The importance of playing alongside with a metronome.

Hei

New member
For awhile i've been hearing from people here that playing with a metronome is quite important.
To be honest, i have never really used a metronome, only played slower with an old version of Guitar Pro.

I'm not really an soloist or anything, but does the metronome apply when you're playing at like 120 or higher?
i'm quite sure you guys know of songs that are faster, but does the metronome still apply at those speed?

i know some of you stress the importance of the metronome,
what about on a band level?
when you're playing along with the drummer, bassist, do you all use the metronome together?

sorry for my ignorance :)
 
when i practice or record i use a metronome.

when i jam i cant even hear myself sometimes how to hear a metronome?

that aside now that im into weird time passages, ive bid the metronome byebye
 
From what I'm taught, playing along with the metronome actually helps improve your accuracy, speed and patience. People are often too eager to play faster than what they are mortally capable of and end up making mistake. I'm by no means a perfect player and I still play using the metronome, it's nothing to be ashamed of. People start out playing slow before they move to playing faster licks.
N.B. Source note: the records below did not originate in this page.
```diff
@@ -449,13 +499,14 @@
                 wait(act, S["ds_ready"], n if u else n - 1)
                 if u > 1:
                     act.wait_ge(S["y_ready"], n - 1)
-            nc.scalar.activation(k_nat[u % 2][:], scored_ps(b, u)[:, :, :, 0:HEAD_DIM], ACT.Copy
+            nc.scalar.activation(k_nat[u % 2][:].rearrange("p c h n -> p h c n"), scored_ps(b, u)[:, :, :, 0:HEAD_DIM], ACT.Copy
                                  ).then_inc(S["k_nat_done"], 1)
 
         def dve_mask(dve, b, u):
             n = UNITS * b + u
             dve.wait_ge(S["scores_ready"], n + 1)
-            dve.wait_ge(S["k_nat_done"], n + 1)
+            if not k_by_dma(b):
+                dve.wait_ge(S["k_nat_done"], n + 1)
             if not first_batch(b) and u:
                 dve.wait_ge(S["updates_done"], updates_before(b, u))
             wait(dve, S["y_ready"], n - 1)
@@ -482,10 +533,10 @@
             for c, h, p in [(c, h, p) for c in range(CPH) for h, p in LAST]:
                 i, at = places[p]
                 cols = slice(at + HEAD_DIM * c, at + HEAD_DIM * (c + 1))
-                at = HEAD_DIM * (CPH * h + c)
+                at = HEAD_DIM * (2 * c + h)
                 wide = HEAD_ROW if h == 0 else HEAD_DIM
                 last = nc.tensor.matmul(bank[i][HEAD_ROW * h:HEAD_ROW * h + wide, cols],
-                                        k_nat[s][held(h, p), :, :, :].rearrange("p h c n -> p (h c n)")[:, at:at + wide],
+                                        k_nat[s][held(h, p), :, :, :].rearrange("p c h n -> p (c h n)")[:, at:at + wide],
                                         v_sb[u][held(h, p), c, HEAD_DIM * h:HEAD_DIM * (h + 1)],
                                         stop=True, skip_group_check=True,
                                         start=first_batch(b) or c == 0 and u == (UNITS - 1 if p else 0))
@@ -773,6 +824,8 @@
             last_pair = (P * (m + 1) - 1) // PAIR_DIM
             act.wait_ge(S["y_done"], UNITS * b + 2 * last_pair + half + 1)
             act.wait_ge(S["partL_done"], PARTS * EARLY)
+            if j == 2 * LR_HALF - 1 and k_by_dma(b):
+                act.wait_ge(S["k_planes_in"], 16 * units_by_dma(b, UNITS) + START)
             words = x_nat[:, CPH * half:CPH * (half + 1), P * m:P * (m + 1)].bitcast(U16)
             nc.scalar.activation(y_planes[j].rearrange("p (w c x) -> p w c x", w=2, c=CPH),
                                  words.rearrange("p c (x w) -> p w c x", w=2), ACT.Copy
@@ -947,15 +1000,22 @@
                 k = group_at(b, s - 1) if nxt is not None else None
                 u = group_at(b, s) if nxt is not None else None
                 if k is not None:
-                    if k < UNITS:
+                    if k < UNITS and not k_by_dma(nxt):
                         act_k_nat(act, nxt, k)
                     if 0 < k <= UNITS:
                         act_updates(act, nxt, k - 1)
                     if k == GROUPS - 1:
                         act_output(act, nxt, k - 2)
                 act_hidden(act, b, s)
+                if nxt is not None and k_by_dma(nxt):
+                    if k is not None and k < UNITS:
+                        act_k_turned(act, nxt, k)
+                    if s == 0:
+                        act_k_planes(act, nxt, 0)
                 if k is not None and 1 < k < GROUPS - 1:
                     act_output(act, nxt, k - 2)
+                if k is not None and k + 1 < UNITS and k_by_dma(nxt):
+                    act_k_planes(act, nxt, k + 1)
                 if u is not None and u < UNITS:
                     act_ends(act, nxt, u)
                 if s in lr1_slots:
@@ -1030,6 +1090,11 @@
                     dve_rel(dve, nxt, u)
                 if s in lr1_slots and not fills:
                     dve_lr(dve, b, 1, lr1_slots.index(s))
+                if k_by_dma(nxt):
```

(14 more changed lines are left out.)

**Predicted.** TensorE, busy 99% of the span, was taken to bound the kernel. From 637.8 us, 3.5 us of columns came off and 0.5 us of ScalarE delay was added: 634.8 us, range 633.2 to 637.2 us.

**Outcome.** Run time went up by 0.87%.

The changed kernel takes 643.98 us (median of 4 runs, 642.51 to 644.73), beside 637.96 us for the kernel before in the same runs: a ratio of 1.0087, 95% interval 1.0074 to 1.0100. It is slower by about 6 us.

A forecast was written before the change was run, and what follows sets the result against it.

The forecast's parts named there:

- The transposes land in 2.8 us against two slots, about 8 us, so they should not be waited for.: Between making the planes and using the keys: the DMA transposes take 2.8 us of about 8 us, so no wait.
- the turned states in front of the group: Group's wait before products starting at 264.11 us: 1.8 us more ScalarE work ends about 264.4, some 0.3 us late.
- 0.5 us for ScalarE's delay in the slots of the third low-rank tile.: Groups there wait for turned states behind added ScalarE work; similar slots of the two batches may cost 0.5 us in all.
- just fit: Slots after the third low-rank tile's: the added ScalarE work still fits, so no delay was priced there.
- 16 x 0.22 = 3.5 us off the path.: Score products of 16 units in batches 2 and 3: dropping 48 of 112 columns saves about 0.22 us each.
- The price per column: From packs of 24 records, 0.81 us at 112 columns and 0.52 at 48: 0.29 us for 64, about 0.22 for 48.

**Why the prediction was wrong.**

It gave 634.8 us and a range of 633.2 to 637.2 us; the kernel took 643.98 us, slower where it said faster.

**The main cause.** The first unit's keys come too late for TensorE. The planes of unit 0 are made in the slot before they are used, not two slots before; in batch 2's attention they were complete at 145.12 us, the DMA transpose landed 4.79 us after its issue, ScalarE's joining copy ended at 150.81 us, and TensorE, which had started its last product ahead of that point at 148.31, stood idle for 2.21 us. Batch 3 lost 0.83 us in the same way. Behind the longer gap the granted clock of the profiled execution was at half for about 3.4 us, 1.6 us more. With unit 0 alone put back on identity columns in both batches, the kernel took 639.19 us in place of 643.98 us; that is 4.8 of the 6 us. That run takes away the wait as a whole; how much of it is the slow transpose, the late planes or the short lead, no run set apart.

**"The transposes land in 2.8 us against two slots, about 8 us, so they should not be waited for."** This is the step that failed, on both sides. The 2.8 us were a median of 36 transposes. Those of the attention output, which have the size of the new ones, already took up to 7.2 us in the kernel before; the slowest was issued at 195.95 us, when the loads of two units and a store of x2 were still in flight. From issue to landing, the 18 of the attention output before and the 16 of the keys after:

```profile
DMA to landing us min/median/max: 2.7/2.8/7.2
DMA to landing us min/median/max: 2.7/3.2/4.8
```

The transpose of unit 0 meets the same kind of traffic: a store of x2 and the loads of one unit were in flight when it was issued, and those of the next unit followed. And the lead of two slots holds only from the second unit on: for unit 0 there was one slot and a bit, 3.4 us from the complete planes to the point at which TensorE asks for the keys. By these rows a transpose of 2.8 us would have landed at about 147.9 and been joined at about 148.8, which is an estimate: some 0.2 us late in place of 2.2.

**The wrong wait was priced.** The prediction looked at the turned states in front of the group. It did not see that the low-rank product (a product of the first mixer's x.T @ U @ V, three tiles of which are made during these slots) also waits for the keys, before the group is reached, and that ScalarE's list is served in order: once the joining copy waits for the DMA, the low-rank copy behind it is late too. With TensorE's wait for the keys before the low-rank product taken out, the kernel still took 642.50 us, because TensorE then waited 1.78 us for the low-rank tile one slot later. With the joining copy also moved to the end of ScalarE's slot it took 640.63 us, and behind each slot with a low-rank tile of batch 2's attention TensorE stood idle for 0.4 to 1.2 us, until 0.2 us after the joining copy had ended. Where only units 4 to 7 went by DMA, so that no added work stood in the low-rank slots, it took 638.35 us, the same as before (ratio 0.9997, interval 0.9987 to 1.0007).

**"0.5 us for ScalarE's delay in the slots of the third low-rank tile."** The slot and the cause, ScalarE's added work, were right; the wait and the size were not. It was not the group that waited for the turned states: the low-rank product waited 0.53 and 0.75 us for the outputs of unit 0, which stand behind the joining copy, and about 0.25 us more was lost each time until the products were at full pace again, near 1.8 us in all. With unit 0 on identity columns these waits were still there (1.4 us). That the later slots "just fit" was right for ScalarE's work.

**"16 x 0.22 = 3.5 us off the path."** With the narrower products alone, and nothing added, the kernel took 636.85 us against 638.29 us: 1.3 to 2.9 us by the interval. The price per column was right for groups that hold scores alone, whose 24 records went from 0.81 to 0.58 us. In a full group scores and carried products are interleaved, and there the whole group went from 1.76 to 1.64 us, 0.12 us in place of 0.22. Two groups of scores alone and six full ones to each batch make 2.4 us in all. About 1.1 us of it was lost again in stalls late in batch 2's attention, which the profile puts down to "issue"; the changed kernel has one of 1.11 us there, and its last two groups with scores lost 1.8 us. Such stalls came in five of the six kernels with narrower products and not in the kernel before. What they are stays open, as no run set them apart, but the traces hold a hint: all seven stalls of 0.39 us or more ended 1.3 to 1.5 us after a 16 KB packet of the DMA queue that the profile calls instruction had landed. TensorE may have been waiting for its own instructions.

On a band level, it is as important as your drummer. Depending on the speed of your drummer, you have to play to his speed. He becomes a metronome. If my timing is screwed up while my drummer is playing, then I can pack up and go home. We don't use the metronome as a band, the drummer act as the metronome and "time keeper". He's good enough to play it in his head and the rest of us follow according to his beat.

Since there's not really a "perfect time" because things will change depending on the music genre and patterns, you may end up playing 2/4 or 4/4 or 2/6 and switching here and there.

Yes, it is important. It is even more important to start playing along with the metronome at a slow speed. It helps, it really does. It is boring exercise, yes. But the vast improvement you'll see yourself after a few weeks of practice, you'll know where you're at.
 
I think its important to play with one. Sometimes the hardest thing is to keep things tight. And going off timing can lead to off solos, the band seeming very unstable etc.

Metronome is kinda like a discipline? Its not one of those things that we individually can see and feel the results tangibly but it does have an effect and improves one's technical foundations.

Actually at higher speed should use a metronome cause there's a tendency to speed up like what Rayknight says. To play well isn't just to sound nice but to produce quality music at on consistent and constant basis.